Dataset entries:
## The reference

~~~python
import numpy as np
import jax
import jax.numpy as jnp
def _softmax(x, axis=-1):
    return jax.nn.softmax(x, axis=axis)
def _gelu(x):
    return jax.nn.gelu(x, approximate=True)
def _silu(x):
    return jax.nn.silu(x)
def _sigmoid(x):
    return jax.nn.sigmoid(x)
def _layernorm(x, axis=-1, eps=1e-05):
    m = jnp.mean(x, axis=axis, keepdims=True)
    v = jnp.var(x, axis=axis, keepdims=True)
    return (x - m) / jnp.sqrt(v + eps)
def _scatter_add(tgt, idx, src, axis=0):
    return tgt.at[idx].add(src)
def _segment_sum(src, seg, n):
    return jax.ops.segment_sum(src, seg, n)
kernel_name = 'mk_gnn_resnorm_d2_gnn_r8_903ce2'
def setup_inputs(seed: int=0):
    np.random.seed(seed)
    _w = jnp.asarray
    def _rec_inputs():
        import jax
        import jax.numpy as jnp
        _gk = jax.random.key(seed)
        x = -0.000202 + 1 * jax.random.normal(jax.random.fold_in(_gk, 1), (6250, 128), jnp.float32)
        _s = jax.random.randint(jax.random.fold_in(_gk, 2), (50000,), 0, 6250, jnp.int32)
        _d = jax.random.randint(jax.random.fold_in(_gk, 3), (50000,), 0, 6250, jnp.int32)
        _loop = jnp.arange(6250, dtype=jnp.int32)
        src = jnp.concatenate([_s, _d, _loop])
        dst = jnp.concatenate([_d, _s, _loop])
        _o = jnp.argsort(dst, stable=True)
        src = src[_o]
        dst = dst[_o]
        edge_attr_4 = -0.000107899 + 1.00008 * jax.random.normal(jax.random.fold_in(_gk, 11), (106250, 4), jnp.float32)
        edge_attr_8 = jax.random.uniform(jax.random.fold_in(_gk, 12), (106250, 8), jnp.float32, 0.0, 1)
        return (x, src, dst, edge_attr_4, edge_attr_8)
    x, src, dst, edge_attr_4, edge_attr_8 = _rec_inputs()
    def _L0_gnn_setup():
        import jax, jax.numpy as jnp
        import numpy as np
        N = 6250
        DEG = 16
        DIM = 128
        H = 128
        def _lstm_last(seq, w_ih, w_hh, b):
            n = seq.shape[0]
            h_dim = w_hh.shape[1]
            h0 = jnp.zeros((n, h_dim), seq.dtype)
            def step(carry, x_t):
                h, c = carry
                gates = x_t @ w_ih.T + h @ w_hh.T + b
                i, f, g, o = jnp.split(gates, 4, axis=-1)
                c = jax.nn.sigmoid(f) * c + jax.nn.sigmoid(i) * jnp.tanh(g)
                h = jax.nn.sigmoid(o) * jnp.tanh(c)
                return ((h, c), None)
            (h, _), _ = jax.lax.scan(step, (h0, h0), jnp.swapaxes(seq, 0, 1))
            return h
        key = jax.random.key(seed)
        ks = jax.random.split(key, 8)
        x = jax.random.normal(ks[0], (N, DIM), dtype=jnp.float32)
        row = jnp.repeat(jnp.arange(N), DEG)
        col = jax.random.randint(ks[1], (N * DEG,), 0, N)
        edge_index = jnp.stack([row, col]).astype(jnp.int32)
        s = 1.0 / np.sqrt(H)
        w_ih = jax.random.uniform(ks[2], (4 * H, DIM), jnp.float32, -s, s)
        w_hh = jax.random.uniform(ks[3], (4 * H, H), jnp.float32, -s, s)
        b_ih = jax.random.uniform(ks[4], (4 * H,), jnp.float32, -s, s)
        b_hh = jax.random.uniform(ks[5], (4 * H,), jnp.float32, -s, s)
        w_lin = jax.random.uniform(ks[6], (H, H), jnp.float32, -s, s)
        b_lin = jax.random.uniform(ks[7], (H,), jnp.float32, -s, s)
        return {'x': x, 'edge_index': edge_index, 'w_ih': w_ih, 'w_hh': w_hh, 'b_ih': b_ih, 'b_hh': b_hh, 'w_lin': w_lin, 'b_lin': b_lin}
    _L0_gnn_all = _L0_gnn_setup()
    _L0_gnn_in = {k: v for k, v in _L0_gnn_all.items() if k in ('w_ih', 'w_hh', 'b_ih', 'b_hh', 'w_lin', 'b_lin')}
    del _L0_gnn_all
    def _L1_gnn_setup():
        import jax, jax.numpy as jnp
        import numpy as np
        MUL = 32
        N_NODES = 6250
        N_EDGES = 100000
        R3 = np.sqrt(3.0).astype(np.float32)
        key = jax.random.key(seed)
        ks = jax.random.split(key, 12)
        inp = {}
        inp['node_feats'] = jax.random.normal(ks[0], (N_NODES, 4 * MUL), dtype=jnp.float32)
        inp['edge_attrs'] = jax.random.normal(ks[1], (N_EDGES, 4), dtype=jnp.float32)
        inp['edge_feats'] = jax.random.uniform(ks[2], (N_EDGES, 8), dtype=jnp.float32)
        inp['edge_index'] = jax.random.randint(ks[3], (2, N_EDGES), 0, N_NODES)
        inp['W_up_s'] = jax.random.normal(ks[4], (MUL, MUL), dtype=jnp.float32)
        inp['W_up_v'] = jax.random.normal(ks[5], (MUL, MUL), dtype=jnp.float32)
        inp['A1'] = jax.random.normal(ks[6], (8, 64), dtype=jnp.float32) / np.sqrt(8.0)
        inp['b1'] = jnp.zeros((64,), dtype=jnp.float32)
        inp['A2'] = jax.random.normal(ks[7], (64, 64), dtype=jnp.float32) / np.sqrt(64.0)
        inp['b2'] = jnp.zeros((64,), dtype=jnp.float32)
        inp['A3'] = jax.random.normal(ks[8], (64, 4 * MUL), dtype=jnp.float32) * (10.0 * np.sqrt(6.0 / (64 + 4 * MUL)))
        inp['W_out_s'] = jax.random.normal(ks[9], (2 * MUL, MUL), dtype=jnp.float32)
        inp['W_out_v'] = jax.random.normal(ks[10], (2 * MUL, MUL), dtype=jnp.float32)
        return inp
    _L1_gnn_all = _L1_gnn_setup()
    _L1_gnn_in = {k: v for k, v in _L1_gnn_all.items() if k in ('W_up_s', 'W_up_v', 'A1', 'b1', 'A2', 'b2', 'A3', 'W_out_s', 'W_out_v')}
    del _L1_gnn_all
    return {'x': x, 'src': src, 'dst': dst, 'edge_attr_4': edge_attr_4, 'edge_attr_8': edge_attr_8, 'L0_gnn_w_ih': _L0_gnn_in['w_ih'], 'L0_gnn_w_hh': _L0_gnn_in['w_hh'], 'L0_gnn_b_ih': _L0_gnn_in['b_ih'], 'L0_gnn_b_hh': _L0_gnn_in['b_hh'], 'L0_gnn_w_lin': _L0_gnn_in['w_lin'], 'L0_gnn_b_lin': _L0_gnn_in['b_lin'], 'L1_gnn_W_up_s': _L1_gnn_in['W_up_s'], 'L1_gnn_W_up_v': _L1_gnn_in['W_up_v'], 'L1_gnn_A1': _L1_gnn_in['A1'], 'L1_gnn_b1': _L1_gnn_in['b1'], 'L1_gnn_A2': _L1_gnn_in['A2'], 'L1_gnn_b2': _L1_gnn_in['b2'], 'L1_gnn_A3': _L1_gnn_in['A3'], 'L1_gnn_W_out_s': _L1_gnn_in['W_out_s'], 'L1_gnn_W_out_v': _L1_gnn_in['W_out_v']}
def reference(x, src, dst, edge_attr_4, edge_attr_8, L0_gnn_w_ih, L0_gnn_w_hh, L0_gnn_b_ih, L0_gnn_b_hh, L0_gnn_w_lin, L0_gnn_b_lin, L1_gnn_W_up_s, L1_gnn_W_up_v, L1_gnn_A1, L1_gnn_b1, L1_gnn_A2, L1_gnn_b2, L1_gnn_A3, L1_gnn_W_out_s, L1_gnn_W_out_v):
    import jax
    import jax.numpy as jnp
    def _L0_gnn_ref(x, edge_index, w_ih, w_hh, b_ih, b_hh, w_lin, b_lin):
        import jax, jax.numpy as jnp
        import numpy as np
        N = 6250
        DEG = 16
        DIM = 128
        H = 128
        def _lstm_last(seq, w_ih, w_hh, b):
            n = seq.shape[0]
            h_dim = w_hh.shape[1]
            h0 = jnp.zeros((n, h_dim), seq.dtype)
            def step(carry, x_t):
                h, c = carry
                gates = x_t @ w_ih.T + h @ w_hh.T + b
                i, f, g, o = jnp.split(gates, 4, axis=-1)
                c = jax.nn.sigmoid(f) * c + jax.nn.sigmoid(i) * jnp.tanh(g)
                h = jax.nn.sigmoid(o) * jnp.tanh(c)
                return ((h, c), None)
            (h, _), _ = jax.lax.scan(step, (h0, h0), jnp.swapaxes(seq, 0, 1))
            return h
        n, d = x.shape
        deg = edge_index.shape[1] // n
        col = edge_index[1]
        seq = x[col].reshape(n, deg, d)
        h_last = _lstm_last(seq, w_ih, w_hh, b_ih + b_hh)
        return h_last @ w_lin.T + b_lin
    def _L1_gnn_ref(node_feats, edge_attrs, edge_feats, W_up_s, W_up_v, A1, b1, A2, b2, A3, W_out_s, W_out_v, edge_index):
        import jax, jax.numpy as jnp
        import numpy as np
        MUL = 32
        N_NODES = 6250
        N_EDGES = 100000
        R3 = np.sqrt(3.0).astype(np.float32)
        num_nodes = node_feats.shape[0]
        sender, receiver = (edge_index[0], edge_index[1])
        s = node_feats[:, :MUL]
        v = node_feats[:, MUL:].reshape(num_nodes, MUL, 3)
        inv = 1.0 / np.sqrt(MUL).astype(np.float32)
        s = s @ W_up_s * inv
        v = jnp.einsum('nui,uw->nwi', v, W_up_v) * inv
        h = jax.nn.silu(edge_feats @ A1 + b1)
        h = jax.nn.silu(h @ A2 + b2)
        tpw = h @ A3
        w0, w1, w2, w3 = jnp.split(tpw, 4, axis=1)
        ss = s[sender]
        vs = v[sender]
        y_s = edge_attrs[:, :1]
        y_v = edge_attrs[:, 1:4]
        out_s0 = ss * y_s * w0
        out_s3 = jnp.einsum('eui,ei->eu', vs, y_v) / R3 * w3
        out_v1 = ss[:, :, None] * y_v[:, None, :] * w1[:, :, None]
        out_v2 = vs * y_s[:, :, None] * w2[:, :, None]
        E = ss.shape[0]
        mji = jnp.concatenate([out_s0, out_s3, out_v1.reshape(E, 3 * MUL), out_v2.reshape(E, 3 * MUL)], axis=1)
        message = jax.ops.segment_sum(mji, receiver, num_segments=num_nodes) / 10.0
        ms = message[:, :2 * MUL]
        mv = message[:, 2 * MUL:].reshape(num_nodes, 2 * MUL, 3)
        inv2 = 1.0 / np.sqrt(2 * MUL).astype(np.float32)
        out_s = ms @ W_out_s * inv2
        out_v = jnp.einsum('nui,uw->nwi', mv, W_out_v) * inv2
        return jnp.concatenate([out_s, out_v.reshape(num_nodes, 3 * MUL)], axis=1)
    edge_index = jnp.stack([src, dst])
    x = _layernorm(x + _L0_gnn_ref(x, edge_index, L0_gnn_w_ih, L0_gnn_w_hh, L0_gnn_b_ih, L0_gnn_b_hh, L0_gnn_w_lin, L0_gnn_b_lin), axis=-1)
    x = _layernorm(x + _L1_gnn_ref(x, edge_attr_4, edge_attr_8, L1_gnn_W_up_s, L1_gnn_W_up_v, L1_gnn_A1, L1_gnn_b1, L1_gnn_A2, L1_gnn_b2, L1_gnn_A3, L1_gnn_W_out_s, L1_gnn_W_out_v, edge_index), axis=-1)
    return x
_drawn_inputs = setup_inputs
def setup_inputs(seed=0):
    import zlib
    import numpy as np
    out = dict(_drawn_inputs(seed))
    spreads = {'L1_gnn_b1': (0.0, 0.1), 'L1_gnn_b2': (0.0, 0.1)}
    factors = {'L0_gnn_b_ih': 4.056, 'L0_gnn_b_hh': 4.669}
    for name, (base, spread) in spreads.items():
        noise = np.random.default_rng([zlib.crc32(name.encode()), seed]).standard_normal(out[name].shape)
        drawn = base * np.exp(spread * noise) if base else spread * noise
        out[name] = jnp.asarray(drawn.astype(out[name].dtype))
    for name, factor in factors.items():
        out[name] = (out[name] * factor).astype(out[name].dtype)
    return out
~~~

TASK OBJECTIVE: Work out how many lines of the records contain the string "asarray". Nothing but the number should be written.

RESPONSE TO THIS EXERCISE: 2